Kab.Tangerang,Volunteer news ; Warga Kampung Cibareng RT 13/04 Blok Asrokim, Desa Mekarbaru, Kecamatan Mekarbaru, Kabupaten Tangerang, mempertanyakan kejelasan realisasi proyek peningkatan jalan lingkungan yang disebut telah masuk dalam paket pekerjaan pemerintah. Hingga kini, kondisi jalan di wilayah tersebut masih rusak dan belum tersentuh pembangunan.
Keluhan warga mencuat setelah beredar informasi bahwa jalan lingkungan di kawasan itu akan diperbaiki melalui proyek hotmix pada tahun anggaran 2026. Namun sampai awal Mei, warga mengaku belum melihat adanya aktivitas pengerjaan di lapangan.
“Kami sebelumnya sudah mengusulkan perbaikan jalan ini karena memang kondisinya rusak dan mengganggu aktivitas warga. Tapi sampai sekarang belum ada realisasi,” ujar salah seorang warga kepada Volunteer News, Rabu, 6 Mei 2026.
Jalan lingkungan di RT 13/04 disebut menjadi akses penting bagi warga untuk kegiatan sehari-hari, mulai dari mobilitas masyarakat, distribusi barang, hingga jalur anak-anak menuju sekolah. Saat hujan turun, sebagian ruas jalan kerap licin dan berlubang.
Berdasarkan data yang dihimpun, proyek hotmix di Blok Asrokim Kampung Cibareng RT 13/04 telah tercantum dalam paket Pengadaan Langsung (PL) Kecamatan Mekarbaru. Pekerjaan tersebut dimenangkan oleh CV Danial Putra sebagai kontraktor pelaksana.
Nilai pagu anggaran proyek itu tercatat sebesar Rp149 juta, dengan tanggal penandatanganan kontrak pada 17 April 2026.

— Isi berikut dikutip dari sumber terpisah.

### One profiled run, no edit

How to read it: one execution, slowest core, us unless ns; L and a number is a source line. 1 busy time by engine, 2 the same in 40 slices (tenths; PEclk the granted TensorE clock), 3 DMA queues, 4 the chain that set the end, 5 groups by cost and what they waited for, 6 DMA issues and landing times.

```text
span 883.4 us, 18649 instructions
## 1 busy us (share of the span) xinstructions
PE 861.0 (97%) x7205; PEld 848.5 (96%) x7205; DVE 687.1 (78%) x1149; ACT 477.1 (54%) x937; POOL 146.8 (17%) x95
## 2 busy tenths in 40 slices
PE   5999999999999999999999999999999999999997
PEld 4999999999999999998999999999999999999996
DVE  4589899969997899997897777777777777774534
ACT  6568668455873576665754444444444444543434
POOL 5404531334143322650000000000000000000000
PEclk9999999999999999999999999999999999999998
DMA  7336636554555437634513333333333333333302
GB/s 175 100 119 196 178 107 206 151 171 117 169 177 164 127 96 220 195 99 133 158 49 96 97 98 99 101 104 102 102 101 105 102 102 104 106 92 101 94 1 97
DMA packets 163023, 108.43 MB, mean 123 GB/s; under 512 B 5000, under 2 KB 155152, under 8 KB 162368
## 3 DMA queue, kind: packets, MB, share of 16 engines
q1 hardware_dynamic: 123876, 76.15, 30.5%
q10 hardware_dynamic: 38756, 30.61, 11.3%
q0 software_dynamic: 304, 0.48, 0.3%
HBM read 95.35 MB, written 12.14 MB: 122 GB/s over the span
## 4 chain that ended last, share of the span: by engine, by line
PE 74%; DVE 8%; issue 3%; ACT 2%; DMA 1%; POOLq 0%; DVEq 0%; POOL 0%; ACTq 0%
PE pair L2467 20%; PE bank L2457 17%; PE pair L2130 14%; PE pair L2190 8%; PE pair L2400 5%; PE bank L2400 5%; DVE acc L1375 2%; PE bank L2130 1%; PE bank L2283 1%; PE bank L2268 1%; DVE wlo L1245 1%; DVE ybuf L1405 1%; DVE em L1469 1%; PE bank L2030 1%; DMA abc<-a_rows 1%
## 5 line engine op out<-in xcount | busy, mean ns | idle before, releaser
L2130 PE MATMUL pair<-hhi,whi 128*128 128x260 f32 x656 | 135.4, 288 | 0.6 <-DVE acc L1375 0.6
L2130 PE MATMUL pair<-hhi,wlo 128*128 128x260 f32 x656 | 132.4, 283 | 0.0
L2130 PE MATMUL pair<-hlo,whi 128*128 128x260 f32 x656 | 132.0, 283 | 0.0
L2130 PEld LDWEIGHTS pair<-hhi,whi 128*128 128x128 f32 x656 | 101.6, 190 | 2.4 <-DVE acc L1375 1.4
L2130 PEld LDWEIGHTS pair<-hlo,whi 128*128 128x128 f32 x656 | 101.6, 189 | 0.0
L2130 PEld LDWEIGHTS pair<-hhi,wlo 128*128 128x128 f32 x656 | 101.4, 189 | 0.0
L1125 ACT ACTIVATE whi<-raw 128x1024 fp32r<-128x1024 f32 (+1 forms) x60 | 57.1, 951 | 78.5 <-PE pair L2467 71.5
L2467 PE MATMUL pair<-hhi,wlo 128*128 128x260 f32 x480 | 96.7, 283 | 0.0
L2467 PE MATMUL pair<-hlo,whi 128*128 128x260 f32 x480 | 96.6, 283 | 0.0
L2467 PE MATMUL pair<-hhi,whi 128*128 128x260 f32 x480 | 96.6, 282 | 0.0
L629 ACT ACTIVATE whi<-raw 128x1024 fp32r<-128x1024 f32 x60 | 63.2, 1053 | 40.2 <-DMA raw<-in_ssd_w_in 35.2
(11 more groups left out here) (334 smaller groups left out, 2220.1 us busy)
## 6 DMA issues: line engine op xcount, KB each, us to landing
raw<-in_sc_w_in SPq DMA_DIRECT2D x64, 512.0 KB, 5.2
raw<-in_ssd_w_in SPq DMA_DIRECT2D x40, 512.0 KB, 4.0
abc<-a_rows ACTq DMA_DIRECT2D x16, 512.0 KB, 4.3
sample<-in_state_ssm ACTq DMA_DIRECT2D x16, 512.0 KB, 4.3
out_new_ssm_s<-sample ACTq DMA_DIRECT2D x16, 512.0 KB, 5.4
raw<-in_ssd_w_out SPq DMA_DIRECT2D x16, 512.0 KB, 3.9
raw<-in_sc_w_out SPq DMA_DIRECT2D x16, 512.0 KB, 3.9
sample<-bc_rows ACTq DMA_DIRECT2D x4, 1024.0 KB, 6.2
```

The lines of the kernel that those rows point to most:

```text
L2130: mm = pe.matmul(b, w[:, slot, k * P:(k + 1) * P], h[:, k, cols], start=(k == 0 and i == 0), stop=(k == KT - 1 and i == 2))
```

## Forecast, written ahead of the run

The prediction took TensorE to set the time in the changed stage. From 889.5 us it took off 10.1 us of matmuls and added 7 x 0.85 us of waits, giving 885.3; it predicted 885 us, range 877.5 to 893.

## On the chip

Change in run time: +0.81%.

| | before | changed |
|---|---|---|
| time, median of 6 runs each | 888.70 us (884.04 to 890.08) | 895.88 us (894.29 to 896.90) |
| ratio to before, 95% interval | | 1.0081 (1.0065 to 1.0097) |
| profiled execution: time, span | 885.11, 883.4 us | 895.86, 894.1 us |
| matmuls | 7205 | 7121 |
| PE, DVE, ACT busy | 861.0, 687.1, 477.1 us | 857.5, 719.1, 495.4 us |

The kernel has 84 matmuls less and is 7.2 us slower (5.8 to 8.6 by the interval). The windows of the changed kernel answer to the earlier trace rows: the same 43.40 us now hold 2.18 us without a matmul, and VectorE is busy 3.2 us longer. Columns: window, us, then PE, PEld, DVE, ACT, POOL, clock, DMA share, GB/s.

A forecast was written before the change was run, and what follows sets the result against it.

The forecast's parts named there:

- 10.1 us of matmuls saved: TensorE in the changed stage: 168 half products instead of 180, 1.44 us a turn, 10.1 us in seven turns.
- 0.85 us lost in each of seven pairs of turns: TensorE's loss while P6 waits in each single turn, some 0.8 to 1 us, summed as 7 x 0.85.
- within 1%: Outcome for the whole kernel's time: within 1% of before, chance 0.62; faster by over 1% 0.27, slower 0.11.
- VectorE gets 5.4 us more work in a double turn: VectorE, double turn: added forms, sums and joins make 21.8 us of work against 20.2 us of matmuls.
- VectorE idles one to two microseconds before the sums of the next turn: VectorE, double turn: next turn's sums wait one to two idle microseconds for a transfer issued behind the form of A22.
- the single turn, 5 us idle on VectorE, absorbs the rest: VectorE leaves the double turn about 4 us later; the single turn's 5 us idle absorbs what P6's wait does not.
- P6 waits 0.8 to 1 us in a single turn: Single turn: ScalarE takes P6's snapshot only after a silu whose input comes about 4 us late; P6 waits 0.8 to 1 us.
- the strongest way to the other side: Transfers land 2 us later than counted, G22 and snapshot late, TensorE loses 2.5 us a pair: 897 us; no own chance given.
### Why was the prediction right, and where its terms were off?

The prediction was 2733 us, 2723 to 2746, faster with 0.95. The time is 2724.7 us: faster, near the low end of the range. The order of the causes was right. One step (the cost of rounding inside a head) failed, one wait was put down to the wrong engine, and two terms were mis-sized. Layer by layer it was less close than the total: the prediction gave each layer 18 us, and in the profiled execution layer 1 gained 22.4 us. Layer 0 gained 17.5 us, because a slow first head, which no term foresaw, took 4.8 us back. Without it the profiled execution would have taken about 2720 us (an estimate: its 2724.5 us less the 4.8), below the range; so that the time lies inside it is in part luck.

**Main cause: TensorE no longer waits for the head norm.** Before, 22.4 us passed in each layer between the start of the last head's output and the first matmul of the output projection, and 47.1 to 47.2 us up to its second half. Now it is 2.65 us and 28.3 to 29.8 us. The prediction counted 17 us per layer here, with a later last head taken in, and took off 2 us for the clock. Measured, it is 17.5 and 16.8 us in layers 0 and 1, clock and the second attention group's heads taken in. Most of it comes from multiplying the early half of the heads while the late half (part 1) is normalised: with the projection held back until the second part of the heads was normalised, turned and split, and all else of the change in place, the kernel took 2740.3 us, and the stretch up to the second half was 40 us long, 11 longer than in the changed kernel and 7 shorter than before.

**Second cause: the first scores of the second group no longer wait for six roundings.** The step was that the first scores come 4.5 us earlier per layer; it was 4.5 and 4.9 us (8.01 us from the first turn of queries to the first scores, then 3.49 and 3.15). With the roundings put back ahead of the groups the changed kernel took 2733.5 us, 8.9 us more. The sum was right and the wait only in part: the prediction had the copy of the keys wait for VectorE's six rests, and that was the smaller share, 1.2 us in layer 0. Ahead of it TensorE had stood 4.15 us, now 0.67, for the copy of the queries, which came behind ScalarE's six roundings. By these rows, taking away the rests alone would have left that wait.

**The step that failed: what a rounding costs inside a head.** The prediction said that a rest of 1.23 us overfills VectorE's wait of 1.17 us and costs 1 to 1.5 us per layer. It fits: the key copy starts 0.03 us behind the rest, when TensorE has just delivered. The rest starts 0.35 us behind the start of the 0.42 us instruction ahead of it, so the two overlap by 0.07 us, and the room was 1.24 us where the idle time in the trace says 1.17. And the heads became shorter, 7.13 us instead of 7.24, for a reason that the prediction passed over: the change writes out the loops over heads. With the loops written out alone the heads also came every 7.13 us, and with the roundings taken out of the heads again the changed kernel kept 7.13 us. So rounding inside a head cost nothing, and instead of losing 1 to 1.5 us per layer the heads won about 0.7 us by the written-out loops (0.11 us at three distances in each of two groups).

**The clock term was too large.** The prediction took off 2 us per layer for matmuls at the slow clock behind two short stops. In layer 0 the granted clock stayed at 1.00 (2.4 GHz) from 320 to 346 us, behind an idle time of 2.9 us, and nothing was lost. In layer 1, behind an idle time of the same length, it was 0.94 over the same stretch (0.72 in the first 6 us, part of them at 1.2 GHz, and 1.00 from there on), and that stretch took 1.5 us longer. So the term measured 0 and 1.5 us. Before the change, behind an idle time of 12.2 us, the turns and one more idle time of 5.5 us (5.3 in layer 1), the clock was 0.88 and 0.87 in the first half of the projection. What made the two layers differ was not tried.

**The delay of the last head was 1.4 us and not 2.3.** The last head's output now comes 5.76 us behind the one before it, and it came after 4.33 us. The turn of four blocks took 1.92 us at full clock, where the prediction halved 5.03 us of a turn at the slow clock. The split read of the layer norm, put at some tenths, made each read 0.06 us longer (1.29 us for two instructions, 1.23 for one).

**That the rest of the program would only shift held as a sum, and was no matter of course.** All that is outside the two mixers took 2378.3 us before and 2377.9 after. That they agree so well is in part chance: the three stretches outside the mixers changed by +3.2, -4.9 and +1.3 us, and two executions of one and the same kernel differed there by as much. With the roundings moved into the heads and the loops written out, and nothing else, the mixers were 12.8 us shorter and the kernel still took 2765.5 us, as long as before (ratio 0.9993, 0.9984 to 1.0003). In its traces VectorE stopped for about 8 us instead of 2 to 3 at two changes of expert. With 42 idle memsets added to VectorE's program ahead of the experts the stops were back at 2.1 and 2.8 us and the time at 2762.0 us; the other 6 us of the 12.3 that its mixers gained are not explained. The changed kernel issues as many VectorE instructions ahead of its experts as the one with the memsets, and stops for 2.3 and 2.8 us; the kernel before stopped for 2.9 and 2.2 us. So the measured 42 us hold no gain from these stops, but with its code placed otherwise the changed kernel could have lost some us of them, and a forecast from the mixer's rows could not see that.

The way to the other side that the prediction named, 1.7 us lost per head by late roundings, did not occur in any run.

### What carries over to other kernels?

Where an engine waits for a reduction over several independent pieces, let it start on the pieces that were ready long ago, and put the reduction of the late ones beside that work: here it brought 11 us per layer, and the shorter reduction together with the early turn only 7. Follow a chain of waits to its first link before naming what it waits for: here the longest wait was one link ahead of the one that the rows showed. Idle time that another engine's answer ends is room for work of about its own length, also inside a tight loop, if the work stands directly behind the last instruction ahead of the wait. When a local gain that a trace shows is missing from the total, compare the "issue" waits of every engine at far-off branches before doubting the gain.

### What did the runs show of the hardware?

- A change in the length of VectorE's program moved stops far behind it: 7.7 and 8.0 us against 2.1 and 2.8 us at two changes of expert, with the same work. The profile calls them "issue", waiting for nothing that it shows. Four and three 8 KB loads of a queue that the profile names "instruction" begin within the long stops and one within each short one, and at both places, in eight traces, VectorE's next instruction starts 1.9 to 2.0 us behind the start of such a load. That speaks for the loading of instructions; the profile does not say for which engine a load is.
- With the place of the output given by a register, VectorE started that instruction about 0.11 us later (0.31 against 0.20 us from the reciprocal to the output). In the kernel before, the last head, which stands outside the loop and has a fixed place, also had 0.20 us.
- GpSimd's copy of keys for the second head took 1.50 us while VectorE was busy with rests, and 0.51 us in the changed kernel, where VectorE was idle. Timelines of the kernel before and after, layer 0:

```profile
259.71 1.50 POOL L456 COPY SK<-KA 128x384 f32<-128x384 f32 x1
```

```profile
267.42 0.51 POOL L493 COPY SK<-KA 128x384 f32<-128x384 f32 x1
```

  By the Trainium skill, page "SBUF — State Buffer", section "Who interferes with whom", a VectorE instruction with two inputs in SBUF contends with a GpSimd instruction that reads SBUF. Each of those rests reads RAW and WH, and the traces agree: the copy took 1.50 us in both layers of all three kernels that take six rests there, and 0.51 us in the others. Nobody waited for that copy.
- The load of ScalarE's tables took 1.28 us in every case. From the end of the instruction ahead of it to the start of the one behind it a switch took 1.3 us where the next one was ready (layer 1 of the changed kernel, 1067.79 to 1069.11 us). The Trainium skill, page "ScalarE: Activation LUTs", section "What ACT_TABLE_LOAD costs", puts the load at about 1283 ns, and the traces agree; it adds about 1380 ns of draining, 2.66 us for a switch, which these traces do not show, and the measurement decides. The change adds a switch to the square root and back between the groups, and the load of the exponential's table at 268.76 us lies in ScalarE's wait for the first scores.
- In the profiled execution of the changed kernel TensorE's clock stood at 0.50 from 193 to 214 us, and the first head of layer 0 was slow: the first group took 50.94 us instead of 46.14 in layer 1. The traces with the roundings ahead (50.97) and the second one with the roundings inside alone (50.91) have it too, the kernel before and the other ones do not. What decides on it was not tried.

Meski demikian, lebih dari dua pekan sejak kontrak diteken, warga menyebut belum ada tanda-tanda dimulainya pekerjaan. Tidak terlihat pengukuran lokasi, mobilisasi material, maupun pemasangan papan informasi proyek di area setempat.

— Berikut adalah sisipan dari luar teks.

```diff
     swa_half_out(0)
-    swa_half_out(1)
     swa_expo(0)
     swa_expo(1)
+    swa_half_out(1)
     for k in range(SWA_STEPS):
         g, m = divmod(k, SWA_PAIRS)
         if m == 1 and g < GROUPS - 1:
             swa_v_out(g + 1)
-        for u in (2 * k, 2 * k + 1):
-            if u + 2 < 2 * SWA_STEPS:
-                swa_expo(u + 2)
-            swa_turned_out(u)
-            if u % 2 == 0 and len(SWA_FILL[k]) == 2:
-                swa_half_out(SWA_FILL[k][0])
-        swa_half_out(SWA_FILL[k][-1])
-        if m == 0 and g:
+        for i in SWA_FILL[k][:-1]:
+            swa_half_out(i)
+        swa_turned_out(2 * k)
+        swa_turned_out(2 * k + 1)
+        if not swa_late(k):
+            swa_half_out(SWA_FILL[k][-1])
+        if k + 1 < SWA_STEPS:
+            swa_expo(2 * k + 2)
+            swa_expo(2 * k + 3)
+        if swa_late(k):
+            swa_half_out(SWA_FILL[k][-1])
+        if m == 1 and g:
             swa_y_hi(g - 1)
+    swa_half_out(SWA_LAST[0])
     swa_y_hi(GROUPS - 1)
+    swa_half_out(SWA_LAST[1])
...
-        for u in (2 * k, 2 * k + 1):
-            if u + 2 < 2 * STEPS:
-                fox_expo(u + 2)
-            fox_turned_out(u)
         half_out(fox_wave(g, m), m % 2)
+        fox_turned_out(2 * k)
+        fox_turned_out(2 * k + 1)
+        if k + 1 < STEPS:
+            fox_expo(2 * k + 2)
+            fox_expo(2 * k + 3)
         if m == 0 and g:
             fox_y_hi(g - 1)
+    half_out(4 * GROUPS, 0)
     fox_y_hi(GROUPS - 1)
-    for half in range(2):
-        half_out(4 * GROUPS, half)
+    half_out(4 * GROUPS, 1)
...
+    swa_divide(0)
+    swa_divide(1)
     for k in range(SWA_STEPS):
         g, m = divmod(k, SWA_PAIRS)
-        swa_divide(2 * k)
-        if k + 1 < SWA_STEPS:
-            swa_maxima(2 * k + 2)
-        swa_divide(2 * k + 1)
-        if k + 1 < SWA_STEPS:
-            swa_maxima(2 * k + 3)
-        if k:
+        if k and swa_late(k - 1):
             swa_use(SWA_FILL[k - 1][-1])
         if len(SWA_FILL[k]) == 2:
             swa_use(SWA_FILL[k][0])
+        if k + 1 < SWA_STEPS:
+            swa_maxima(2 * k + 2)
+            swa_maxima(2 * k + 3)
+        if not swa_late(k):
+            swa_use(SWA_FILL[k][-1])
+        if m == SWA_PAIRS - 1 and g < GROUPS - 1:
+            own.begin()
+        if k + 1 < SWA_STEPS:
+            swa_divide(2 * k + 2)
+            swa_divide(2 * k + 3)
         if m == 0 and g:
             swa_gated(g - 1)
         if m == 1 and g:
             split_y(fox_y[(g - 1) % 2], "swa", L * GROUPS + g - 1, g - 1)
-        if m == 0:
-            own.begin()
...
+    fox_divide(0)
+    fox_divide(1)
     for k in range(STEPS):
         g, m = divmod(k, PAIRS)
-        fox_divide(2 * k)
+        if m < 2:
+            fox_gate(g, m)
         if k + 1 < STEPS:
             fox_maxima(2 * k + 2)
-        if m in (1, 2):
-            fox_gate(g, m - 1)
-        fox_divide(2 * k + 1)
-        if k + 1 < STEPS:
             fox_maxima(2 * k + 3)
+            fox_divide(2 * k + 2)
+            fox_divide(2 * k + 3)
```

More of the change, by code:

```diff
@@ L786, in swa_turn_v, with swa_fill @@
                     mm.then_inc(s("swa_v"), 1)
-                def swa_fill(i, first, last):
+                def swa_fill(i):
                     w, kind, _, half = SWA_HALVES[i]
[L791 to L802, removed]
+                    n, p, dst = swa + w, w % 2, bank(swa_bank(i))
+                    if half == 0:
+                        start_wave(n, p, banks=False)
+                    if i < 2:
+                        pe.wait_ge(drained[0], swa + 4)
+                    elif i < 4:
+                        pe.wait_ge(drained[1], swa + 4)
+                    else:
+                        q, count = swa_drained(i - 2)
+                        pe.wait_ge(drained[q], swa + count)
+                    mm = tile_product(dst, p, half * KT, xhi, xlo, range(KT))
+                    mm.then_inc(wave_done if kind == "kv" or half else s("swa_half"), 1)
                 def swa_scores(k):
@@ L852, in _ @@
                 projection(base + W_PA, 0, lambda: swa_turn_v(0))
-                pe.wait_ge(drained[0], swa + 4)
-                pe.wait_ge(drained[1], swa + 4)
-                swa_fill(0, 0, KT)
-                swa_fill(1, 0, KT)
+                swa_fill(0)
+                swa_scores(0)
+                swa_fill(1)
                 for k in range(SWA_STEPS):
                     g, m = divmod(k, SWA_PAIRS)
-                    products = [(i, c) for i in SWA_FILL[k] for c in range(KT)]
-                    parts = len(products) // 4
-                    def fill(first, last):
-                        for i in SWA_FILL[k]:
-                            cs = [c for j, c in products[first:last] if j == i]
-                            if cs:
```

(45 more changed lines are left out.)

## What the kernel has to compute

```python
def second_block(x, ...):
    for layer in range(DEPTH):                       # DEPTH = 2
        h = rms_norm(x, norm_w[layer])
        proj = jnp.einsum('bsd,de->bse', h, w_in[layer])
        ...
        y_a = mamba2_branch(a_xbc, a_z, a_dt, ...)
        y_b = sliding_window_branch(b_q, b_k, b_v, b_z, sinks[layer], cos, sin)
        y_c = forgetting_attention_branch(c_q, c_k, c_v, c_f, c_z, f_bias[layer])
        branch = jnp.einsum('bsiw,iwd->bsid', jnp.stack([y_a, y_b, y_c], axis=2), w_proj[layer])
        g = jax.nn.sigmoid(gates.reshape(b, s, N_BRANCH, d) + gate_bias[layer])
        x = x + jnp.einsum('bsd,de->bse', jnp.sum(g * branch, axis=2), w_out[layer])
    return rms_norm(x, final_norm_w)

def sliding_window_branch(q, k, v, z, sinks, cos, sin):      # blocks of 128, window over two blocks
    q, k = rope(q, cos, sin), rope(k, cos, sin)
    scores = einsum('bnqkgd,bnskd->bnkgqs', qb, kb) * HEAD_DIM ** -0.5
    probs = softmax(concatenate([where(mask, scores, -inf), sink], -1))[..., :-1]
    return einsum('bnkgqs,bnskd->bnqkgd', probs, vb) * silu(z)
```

Kondisi ini memunculkan pertanyaan di tengah masyarakat mengenai kesiapan pelaksana, jadwal pengerjaan, hingga pengawasan dari instansi terkait. Warga berharap pemerintah daerah segera memberi penjelasan agar tidak menimbulkan dugaan negatif.
“Kalau memang sudah ada proyeknya, kami berharap segera dikerjakan. Jangan sampai masyarakat hanya mendengar kabar, tapi di lapangan tidak ada perubahan,” kata warga lainnya.
Transparansi proyek infrastruktur tingkat lingkungan dinilai penting, terutama karena menyangkut kebutuhan dasar masyarakat dan menggunakan anggaran publik.
Hingga berita ini diterbitkan, pihak CV Danial Putra maupun instansi terkait di Kecamatan Mekarbaru belum berhasil dikonfirmasi untuk memberikan tanggapan resmi.
Catatan redaksi: Berita ini disusun berdasarkan informasi awal yang diperoleh dari sumber lapangan.Redaksi tetap membuka ruang hak jawab dan klarifikasi bagi pihak-pihak yang disebutkan dalam pemberitaan ini sesuai dengan Undang-Undang Nomor 40 Tahun 1999 tentang Pers.